Ainda não existe uma estimativa de quantas pessoas podem ter caído nesses golpes, mas, em comentários da conta dos criminosos, centenas de usuários aparecem reclamando e pedindo para que mais gente denunciasse os vídeos.

Os golpistas ainda criaram uma conta no Instagram que já possui mais de 50 mil seguidores. A suspeita é que tenham comprado os seguidores para passar mais credibilidade aos usuários, já que todas as postagens da conta possuem pouco engajamento.

O que diz o YouTube

Os representantes do YouTube Brasil disseram ao Metrópoles que realizaram uma análise profunda, e os conteúdos que apresentaram violação foram removidos da plataforma.

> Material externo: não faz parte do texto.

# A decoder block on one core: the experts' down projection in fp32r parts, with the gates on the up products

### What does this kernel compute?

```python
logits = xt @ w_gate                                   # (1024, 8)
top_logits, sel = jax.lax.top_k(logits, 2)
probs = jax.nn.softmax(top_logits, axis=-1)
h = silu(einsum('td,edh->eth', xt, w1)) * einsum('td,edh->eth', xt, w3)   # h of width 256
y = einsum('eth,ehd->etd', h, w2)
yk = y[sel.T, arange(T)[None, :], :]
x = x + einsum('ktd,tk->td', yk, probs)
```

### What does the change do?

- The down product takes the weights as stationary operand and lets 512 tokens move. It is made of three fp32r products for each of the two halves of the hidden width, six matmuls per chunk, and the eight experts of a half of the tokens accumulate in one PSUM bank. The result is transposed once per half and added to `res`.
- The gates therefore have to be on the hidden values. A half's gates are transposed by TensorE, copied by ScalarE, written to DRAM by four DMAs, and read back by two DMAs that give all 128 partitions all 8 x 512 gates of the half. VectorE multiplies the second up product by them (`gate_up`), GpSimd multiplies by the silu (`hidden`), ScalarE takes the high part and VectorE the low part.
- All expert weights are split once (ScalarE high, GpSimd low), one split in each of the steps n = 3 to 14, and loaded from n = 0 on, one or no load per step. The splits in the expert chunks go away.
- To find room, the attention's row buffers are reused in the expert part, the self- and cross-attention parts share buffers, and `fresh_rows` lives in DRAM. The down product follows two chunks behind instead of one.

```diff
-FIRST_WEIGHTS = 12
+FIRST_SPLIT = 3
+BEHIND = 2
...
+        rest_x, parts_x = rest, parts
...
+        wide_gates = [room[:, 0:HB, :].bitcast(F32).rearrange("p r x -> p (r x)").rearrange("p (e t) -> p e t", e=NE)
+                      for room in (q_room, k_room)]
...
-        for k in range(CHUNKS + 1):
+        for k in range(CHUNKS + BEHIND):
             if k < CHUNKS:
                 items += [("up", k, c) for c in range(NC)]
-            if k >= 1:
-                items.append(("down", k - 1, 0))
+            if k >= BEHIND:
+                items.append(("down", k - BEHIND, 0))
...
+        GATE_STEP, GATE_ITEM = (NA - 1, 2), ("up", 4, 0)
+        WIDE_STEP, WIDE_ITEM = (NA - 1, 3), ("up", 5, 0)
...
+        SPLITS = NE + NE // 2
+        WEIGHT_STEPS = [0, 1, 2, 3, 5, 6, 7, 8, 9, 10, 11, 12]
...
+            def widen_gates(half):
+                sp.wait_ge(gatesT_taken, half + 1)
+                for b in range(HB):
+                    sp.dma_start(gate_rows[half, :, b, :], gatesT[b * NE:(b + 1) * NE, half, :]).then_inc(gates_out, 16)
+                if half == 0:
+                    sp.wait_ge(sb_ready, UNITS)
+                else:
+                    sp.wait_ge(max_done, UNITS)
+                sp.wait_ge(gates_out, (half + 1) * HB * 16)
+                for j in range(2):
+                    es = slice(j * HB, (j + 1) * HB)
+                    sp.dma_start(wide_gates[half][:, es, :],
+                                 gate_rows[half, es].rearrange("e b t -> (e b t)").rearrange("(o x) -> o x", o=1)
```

Em nota, a empresa diz que “não permite spam, golpes ou outras práticas enganosas que se aproveitem da comunidade da plataforma”.

“Também não permitimos conteúdo cujo objetivo principal seja induzir outras pessoas a deixar o YouTube para acessar outro site. Quando esse tipo de conteúdo é identificado, é removido rapidamente”, finalizou.

Como identificar e evitar golpes

Segundo a Polícia Civil do Distrito Federal (PCDF), a produção não autorizada de fotos ou vídeos por meio de IA para a prática de crimes resultou em 48 ocorrências em 2024. No ano anterior, foram registradas 21 ocorrências, ou seja, houve um aumento de 128%. Em 2022, apenas três casos tinham sido anotados.

O delegado Eduardo Del Fabbro, da Delegacia de Repressão aos Crimes Cibernéticos (DRCC), atribui o crescimento dos casos à popularização da tecnologia. As narrativas mentirosas também são usadas para vendas de produtos, aplicações financeiras enganosas, pedidos de Pix, apostas on-line e pirâmides financeiras.

O delegado da DRCC destaca que as fraudes com uso de IA estão cada vez mais elaboradas. No entanto, alguns sinais podem ajudar a identificar deepfakes, como são chamados os vídeos produzidos por IA.

“O olhar da pessoa sempre fica fixo, ele não se mexe. O movimento da boca é muito travado, não condiz com o que a pessoa está falando, não é normal. O tom de voz também não muda, é sempre o mesmo. Tem momentos que a fala também acelera e, do nada, freia bruscamente”, exemplifica.

O professor de direito digital do Ibmec Brasília Alisson Possa diz que o passo mais seguro para não cair em golpes de IA é sempre confirmar a veracidade daquilo por meio de outro canal.

“Ligue diretamente para a pessoa, mande mensagem de voz, ou converse por um aplicativo que você tenha certeza da identidade do contato”, aconselha.

A advogada Manuela Menezes Silva, membro da Comissão de Privacidade, Proteção de Dados e Inteligência Artificial da OAB de São Paulo, conta que já atendeu diversos casos em que os criminosos ligam em chamada de vídeo para os pais, na maioria das vezes idosos e sem conhecimento aprofundado de tecnologia, e pedem dinheiro, tudo isso usando a ferramentas de deepfake.

Ela alerta que sempre desconfiar toda vez que recebe uma chamada de urgência, seja  de vídeo ou de áudio, além de criar um código que só a família e amigos próximos conheçam.

“Alguns sinais de que o vídeo é uma reprodução de inteligência artificial é perceber que a boca da pessoa não acompanha a fala, como se fosse uma dublagem”, diz a advogada.